President Lincoln and other Republicans were concerned that the Emancipation Proclamation, which in 1863 declared the freedom of slaves in ten Confederate states then in rebellion, would be seen as a temporary war measure, since it was based solely on Lincoln's war powers. The Proclamation did not free any slaves in the border states nor did it abolish slavery. Because of this, Lincoln and other supporters believed that an amendment to the Constitution was needed.
History
When the Thirteenth Amendment was proposed, there had been no new amendments adopted in more than 60 years.
During the secession crisis, but prior to the outbreak of the Civil War,
the majority of slavery-related bills had protected slavery. The United
States had ceased slave importation and intervened militarily against
the Atlantic slave trade, but had made few proposals to abolish domestic
slavery, and only a small number to abolish the domestic slave trade. Representative John Quincy Adams
had made such a proposal in 1839, but there were no new proposals until
December 14, 1863, when a bill to support an amendment to abolish
slavery throughout the entire United States was introduced by
Representative James Mitchell Ashley (Republican, Ohio). This was soon followed by a similar proposal made by Representative James F. Wilson (Republican, Iowa).
Eventually the Congress and the public began to take notice, and a
number of additional legislative proposals were brought forward. On
January 11, 1864, Senator John B. Henderson of Missouri submitted a joint resolution
for a constitutional amendment abolishing slavery. The abolition of
slavery had historically been associated with Republicans, but Henderson
was one of the War Democrats. The Senate Judiciary Committee, chaired by Lyman Trumbull (Republican, Illinois), became involved in merging different proposals for an amendment. On February 8 of that year, another Republican, Senator Charles Sumner (Radical Republican, Massachusetts), submitted a constitutional amendment to abolish slavery as well as guarantee equality.
As the number of proposals and the extent of their scope began to grow,
the Senate Judiciary Committee presented the Senate with an amendment
proposal that combined the drafts of Ashley, Wilson and Henderson.

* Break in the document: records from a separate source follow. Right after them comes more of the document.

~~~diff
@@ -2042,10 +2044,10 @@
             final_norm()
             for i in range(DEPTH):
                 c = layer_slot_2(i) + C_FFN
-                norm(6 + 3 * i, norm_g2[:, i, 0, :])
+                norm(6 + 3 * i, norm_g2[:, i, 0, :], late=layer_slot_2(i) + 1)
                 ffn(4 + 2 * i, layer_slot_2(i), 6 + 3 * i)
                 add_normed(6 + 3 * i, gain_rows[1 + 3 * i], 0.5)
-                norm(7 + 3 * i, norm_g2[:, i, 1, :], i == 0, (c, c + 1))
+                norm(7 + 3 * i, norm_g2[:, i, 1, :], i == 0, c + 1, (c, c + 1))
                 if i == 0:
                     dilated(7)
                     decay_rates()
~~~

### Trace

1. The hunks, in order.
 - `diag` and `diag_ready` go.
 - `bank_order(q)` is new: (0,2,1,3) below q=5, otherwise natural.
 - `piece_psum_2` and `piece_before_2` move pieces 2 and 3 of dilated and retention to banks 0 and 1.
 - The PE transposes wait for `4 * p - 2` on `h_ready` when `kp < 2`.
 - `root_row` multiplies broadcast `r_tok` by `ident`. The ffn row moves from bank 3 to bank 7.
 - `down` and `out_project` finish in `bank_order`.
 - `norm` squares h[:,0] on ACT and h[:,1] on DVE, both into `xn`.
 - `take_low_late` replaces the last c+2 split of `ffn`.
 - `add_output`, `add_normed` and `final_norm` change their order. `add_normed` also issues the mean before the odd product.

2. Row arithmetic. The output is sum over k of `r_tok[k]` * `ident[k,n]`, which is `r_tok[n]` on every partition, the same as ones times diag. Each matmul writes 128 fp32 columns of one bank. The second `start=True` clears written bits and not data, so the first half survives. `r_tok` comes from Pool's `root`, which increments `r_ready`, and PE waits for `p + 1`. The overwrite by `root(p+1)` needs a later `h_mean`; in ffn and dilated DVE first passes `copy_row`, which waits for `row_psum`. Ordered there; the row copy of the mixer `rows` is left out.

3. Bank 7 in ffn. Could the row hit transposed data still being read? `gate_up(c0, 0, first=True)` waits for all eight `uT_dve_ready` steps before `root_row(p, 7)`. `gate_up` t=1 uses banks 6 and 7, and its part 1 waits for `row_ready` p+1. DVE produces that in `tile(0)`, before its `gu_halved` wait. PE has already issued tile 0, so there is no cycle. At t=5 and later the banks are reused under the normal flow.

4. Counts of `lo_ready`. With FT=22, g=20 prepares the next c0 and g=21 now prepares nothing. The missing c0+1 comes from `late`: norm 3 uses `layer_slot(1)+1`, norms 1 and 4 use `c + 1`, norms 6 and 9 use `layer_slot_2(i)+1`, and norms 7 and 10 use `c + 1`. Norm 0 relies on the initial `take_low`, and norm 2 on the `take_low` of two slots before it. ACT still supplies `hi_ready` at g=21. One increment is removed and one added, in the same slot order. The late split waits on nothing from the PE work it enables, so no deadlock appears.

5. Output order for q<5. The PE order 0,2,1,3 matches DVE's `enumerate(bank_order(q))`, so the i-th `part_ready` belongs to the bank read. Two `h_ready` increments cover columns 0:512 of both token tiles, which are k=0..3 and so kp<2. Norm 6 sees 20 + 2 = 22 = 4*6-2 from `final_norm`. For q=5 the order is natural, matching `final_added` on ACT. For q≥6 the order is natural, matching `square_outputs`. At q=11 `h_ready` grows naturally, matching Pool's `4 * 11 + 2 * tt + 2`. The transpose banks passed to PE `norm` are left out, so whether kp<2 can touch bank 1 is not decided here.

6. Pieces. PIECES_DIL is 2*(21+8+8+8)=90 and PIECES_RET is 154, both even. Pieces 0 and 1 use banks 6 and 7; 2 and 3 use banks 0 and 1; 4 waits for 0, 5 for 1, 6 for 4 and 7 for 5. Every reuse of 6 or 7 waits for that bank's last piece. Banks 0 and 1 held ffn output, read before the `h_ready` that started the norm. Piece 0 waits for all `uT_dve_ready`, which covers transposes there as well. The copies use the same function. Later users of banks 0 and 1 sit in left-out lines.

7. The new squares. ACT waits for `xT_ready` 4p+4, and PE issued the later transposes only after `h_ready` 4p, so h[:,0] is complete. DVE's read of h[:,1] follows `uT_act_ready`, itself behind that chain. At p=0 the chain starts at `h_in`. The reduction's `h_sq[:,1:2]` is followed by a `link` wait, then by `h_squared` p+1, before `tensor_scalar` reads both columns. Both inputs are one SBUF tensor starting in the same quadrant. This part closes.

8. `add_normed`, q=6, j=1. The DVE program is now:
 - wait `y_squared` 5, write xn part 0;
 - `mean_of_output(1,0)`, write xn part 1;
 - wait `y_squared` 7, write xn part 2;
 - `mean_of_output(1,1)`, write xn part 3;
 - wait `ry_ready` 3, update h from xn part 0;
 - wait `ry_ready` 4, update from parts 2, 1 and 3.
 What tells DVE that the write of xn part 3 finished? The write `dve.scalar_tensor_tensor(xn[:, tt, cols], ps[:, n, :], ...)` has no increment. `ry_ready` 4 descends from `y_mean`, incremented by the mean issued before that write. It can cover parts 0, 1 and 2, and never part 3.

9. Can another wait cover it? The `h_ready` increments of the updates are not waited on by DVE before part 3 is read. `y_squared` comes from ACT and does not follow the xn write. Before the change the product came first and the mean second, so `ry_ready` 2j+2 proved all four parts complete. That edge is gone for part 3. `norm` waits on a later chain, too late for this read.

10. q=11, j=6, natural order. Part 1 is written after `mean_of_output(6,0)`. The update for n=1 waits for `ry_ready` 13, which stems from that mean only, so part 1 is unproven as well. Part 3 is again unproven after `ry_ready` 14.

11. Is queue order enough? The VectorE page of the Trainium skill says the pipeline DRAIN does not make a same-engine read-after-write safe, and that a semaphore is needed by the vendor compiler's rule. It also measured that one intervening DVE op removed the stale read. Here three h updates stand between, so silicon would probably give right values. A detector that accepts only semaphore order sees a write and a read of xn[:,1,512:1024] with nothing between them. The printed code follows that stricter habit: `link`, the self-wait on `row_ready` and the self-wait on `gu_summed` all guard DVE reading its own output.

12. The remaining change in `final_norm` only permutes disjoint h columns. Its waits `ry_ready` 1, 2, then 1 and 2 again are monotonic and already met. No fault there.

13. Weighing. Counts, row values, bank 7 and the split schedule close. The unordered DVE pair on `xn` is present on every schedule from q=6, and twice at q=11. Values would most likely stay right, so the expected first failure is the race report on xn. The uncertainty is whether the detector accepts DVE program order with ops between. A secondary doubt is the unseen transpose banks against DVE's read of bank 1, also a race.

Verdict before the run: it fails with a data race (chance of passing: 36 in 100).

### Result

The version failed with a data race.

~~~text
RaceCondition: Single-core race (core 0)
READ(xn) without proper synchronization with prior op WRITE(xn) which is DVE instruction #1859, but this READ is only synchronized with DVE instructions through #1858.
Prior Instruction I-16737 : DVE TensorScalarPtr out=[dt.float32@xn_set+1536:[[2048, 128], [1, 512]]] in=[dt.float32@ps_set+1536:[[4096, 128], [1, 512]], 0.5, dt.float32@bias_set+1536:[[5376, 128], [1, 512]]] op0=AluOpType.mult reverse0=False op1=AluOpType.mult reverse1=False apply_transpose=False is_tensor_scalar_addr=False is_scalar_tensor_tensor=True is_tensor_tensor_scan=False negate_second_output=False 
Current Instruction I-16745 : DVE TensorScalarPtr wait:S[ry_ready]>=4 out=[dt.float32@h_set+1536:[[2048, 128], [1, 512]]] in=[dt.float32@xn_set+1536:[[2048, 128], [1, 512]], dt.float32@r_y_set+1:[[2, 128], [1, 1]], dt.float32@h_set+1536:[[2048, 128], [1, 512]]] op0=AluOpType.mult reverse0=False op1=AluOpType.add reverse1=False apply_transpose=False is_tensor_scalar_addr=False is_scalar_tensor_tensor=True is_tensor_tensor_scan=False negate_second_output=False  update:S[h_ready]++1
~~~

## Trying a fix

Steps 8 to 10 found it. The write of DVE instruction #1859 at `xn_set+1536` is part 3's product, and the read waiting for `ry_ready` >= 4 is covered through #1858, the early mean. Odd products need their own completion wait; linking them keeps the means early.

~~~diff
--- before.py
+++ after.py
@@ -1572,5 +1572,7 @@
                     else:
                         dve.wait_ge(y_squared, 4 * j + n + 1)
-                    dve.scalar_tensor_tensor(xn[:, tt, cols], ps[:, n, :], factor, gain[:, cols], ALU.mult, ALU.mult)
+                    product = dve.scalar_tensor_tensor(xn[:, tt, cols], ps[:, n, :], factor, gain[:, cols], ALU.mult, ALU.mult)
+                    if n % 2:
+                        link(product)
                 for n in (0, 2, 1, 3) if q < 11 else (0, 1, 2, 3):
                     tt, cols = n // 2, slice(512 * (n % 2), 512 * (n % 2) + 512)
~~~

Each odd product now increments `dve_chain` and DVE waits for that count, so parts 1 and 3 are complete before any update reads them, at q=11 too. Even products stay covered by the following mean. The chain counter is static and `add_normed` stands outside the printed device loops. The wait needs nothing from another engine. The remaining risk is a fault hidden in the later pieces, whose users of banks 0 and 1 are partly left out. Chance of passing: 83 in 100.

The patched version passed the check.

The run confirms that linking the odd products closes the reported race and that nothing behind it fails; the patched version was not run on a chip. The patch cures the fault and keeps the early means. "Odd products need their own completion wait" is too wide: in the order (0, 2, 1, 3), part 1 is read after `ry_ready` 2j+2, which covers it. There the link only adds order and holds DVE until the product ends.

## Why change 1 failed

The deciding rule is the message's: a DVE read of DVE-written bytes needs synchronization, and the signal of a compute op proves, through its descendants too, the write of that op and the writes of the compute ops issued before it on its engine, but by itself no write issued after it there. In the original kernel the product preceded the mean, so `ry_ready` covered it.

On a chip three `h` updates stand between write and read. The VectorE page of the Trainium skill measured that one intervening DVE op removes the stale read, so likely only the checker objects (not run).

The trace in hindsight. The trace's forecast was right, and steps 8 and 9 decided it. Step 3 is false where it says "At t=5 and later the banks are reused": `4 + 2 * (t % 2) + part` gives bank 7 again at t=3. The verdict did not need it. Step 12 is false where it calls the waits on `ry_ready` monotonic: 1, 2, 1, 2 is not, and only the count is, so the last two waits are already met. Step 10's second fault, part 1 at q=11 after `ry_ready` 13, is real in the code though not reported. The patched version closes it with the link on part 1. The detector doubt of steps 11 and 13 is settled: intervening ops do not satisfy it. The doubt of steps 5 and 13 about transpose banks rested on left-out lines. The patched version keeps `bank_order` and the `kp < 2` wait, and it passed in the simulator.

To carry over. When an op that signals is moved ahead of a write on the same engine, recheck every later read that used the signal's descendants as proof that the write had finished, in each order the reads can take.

While the Senate passed the amendment on April 8, 1864, by a vote of 38 to 6, the House was slower to give its approval. Representative Ashley was instrumental in its eventual passage. An ardent Free Soiler before becoming a Republican, he was the House floor manager and persuaded a number of Democrats to support it.
President Lincoln took an active role in working for its passage
through the House by ensuring the amendment was added to the Republican
Party platform for the 1864 presidential election
and using his powers adroitly. After heavy arm-twisting and promises of
patronage, the House narrowly reached the two-thirds majority needed to
pass the bill on January 31, 1865, by a vote of 119 to 56. The
Thirteenth Amendment's archival copy bears an apparent Presidential
signature, under the usual ones of the Speaker of the House and the President of the Senate, after the words "Approved February 1, 1865".